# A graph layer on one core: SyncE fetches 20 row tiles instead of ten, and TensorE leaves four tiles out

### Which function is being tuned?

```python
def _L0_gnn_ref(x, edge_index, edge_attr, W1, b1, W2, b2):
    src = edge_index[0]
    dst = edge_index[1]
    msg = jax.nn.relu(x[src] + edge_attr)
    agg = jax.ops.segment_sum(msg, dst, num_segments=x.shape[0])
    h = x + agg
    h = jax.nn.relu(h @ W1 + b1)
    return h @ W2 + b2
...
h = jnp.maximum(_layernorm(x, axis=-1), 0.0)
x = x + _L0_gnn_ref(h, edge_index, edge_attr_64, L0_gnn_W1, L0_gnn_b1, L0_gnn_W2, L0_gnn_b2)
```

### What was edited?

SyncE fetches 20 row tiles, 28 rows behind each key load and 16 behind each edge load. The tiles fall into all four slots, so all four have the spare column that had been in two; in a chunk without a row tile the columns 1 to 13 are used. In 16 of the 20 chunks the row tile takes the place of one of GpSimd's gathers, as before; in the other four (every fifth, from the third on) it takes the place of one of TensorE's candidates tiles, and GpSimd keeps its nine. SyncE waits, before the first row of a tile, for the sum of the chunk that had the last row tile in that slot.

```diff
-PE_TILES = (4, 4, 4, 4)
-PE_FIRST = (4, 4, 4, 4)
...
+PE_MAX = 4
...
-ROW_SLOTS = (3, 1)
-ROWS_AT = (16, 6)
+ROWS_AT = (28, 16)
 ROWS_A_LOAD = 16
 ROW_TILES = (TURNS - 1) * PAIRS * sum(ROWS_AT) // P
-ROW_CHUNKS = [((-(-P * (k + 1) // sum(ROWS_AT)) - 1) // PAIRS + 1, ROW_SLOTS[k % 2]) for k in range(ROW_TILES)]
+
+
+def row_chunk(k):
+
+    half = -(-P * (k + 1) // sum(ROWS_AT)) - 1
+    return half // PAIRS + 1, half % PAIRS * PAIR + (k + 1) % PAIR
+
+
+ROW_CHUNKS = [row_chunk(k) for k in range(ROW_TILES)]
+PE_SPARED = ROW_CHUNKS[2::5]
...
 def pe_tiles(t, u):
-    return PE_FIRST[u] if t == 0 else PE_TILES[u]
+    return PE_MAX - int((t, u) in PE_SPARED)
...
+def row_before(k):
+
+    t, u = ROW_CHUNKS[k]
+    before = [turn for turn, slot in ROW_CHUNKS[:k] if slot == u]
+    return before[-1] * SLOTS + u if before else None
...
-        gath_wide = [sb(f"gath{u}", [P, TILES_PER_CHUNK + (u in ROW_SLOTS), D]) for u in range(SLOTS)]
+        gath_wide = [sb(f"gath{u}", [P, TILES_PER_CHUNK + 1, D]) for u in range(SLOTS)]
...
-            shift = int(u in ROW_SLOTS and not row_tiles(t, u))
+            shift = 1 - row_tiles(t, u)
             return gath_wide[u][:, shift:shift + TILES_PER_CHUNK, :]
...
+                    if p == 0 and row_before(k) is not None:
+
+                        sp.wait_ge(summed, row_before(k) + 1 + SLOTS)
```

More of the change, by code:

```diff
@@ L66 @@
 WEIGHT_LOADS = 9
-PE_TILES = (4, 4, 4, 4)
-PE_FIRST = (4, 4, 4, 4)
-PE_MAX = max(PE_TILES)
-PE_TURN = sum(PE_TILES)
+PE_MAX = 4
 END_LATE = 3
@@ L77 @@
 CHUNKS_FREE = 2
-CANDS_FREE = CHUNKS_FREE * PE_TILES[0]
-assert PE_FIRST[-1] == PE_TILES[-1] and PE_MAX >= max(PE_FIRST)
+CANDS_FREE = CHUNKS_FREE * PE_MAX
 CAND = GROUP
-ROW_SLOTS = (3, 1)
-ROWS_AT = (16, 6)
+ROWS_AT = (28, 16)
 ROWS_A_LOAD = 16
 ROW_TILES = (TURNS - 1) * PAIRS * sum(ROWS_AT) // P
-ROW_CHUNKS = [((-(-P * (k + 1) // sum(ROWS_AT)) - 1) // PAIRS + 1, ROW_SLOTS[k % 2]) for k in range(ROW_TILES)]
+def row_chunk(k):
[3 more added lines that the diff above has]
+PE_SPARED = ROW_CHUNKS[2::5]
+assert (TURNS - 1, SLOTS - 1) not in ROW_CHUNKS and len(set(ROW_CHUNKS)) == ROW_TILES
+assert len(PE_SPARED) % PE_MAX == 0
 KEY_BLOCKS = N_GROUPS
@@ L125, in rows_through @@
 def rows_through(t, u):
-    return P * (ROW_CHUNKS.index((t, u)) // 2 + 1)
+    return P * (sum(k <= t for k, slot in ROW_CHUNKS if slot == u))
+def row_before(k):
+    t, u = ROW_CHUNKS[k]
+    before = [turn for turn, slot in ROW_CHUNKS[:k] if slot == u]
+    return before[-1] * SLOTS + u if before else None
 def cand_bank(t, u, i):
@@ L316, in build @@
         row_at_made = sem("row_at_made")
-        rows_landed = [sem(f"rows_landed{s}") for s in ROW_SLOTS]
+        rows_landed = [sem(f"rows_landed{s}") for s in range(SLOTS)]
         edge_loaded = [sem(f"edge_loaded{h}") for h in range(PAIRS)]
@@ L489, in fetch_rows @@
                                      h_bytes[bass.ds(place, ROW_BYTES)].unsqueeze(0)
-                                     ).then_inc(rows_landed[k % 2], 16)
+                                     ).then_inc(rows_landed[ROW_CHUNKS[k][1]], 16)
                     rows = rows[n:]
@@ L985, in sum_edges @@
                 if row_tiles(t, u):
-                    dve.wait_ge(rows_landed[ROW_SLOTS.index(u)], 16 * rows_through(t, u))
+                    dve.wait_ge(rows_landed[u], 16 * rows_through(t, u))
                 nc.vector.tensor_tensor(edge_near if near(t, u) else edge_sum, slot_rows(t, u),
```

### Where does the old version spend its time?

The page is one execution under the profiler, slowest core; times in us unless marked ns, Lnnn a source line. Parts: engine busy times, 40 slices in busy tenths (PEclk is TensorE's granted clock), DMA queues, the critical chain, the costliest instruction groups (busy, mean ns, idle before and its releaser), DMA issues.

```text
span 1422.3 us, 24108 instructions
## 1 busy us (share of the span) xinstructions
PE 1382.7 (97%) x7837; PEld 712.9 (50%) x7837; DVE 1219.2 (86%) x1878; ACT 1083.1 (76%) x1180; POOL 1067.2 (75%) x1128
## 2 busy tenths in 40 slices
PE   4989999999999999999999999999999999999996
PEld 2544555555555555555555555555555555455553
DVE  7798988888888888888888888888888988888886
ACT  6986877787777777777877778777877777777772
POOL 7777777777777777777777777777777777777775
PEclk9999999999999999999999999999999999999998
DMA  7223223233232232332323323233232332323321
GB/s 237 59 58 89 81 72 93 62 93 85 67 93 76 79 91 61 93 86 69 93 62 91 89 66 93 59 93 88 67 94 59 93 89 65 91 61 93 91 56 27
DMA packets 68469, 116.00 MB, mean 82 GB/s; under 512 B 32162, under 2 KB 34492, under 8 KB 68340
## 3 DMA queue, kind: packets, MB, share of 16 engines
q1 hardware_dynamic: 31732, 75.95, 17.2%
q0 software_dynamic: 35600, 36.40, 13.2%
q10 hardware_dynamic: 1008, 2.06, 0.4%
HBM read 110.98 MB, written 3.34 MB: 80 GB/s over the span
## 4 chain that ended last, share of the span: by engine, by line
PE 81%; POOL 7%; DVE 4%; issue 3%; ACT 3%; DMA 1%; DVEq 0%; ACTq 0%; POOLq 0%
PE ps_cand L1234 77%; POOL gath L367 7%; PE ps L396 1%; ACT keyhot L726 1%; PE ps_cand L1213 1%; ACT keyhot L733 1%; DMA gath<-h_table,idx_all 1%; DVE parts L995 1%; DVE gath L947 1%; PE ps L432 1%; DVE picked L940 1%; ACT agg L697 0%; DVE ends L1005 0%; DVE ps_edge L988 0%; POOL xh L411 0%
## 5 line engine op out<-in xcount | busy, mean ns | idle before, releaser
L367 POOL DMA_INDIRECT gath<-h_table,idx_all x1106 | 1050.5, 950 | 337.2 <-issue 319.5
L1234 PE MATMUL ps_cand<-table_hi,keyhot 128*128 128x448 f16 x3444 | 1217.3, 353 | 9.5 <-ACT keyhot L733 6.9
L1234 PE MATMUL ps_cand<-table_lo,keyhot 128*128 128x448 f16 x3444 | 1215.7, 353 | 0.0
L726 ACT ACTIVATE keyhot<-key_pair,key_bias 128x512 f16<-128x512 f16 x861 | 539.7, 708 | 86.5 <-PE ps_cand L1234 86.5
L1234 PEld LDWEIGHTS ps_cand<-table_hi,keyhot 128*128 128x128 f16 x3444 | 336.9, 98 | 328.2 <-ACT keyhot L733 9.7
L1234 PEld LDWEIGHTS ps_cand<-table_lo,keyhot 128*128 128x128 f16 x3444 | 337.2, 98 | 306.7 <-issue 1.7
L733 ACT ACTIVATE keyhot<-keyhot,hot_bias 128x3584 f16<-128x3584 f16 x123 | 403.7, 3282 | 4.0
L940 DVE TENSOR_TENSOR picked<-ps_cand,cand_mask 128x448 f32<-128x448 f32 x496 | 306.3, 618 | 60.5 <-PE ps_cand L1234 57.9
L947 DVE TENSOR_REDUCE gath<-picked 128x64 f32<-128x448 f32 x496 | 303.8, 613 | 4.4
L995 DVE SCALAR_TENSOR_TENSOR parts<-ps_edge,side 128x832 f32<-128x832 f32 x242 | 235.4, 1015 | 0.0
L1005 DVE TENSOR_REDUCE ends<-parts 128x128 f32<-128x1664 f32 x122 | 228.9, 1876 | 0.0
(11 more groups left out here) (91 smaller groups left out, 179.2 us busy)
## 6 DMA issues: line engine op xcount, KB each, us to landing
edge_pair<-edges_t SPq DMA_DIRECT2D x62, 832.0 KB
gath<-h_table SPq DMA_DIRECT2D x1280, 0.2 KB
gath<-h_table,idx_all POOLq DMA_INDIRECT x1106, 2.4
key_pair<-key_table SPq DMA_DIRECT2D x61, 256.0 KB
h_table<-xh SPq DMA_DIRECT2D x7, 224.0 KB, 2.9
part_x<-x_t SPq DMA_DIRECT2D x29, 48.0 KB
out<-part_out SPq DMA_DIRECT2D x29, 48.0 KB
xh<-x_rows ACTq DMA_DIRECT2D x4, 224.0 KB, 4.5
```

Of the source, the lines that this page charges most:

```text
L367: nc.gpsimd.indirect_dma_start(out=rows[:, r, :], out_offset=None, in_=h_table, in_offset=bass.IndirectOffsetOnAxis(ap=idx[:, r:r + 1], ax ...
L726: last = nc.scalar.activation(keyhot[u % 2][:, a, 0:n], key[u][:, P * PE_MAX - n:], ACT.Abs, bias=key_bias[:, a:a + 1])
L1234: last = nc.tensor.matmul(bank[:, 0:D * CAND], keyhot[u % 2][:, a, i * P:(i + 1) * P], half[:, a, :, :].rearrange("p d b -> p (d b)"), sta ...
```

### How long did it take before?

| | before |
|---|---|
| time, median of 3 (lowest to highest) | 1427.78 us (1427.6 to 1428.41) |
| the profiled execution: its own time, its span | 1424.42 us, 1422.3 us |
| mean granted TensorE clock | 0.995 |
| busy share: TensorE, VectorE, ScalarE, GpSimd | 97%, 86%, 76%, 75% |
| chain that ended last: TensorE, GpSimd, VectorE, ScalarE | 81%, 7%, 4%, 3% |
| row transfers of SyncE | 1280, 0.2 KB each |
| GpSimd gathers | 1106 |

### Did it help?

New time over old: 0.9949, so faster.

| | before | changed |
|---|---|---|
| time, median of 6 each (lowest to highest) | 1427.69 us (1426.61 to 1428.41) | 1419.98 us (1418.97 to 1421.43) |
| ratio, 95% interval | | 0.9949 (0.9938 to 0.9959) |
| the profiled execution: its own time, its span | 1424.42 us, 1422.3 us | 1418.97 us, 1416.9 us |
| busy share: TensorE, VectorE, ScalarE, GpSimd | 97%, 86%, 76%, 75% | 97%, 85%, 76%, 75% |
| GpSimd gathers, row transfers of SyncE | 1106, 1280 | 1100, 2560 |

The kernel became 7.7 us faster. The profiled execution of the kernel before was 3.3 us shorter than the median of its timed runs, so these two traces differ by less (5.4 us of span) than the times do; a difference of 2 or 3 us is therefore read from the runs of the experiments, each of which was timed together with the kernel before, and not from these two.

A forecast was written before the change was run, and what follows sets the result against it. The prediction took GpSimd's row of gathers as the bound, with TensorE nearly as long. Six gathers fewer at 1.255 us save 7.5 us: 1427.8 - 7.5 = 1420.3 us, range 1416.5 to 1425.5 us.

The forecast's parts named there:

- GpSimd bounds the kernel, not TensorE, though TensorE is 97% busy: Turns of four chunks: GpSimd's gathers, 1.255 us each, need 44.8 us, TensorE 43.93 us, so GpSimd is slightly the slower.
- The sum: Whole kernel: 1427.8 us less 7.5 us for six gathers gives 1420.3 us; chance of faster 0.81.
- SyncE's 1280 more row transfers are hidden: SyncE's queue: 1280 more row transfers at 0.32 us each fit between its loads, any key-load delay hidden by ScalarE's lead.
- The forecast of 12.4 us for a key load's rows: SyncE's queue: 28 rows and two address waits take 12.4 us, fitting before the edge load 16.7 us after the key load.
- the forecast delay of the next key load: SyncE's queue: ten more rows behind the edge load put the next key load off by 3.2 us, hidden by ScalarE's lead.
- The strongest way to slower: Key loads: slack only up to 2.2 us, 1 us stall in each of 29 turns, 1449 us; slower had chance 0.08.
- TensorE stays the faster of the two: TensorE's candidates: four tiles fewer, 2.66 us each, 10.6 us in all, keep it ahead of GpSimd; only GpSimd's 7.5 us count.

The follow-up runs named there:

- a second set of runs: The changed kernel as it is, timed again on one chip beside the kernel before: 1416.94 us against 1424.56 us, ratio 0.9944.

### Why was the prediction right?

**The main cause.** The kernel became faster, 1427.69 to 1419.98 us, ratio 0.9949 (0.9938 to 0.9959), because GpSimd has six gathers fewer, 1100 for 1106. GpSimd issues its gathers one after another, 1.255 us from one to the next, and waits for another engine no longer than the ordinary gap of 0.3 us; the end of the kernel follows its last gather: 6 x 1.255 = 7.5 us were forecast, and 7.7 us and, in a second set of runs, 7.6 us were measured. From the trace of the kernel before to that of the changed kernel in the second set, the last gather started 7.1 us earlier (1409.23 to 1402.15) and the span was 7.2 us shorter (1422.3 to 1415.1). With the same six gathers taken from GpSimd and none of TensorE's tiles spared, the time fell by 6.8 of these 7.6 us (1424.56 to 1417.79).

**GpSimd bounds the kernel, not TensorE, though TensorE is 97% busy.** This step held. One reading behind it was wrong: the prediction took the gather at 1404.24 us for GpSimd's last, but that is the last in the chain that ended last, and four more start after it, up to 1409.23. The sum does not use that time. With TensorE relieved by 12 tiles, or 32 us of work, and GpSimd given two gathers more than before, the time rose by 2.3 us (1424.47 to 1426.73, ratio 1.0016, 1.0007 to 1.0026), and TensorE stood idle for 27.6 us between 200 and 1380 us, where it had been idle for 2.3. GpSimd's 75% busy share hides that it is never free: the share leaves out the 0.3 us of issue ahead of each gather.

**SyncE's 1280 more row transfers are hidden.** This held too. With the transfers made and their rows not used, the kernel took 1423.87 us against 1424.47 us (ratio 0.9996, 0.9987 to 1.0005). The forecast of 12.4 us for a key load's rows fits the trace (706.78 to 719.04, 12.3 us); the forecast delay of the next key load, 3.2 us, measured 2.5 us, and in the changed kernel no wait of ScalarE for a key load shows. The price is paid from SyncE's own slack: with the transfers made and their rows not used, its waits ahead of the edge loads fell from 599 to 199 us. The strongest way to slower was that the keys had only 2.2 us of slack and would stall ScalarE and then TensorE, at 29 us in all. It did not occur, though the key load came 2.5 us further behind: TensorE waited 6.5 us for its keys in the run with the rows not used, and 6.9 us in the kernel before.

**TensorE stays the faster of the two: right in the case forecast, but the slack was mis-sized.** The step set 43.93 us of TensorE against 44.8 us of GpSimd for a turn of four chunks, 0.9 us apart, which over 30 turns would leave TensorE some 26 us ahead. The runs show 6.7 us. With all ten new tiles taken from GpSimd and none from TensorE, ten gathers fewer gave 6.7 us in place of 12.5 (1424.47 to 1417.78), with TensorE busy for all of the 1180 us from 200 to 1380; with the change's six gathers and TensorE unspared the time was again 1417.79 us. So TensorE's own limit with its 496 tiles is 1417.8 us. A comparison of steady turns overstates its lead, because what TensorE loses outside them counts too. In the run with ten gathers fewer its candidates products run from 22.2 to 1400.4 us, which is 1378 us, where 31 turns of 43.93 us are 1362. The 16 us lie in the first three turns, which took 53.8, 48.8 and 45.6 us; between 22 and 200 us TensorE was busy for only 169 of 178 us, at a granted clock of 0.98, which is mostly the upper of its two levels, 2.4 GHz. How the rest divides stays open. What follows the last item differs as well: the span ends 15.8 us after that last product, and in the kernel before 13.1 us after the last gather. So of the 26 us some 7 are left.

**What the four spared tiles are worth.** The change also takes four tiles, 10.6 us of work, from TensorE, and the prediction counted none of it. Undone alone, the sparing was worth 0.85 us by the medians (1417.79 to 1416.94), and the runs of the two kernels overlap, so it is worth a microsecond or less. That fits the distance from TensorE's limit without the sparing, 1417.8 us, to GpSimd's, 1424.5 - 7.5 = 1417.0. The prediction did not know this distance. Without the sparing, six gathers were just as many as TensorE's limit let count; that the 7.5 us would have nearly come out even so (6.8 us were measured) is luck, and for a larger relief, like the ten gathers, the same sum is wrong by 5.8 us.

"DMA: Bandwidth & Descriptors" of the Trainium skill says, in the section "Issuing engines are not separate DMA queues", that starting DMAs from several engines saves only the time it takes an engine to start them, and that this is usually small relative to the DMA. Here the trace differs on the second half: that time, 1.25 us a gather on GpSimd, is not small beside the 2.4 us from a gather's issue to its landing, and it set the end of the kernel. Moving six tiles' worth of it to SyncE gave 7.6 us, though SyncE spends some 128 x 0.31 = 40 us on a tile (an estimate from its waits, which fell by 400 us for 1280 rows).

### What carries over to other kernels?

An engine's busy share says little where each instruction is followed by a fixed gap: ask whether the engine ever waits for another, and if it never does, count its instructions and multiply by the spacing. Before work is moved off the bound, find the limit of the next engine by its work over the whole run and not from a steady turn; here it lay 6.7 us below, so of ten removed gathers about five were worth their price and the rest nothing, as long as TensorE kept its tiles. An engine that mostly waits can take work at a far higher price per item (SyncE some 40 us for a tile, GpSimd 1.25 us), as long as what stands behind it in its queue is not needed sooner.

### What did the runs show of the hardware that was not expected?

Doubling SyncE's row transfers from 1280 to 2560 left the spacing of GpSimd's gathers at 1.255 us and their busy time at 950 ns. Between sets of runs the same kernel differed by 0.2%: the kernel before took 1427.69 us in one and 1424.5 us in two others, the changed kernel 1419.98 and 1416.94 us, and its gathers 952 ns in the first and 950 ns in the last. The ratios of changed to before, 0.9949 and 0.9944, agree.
==*==
Above is a listing; print exactly its lines from the one with "- TensorE stays" through the one with "### Why was the prediction right?", and no other lines.

- TensorE stays the faster of the two: TensorE's candidates: four tiles fewer, 2.66 us each, 10.6 us in all, keep it ahead of GpSimd; only GpSimd's 7.5 us count.

The follow-up runs named there:

- a second set of runs: The changed kernel as it is, timed again on one chip beside the kernel before: 1416.94 us against 1424.56 us, ratio 0.9944.

### Why was the prediction right?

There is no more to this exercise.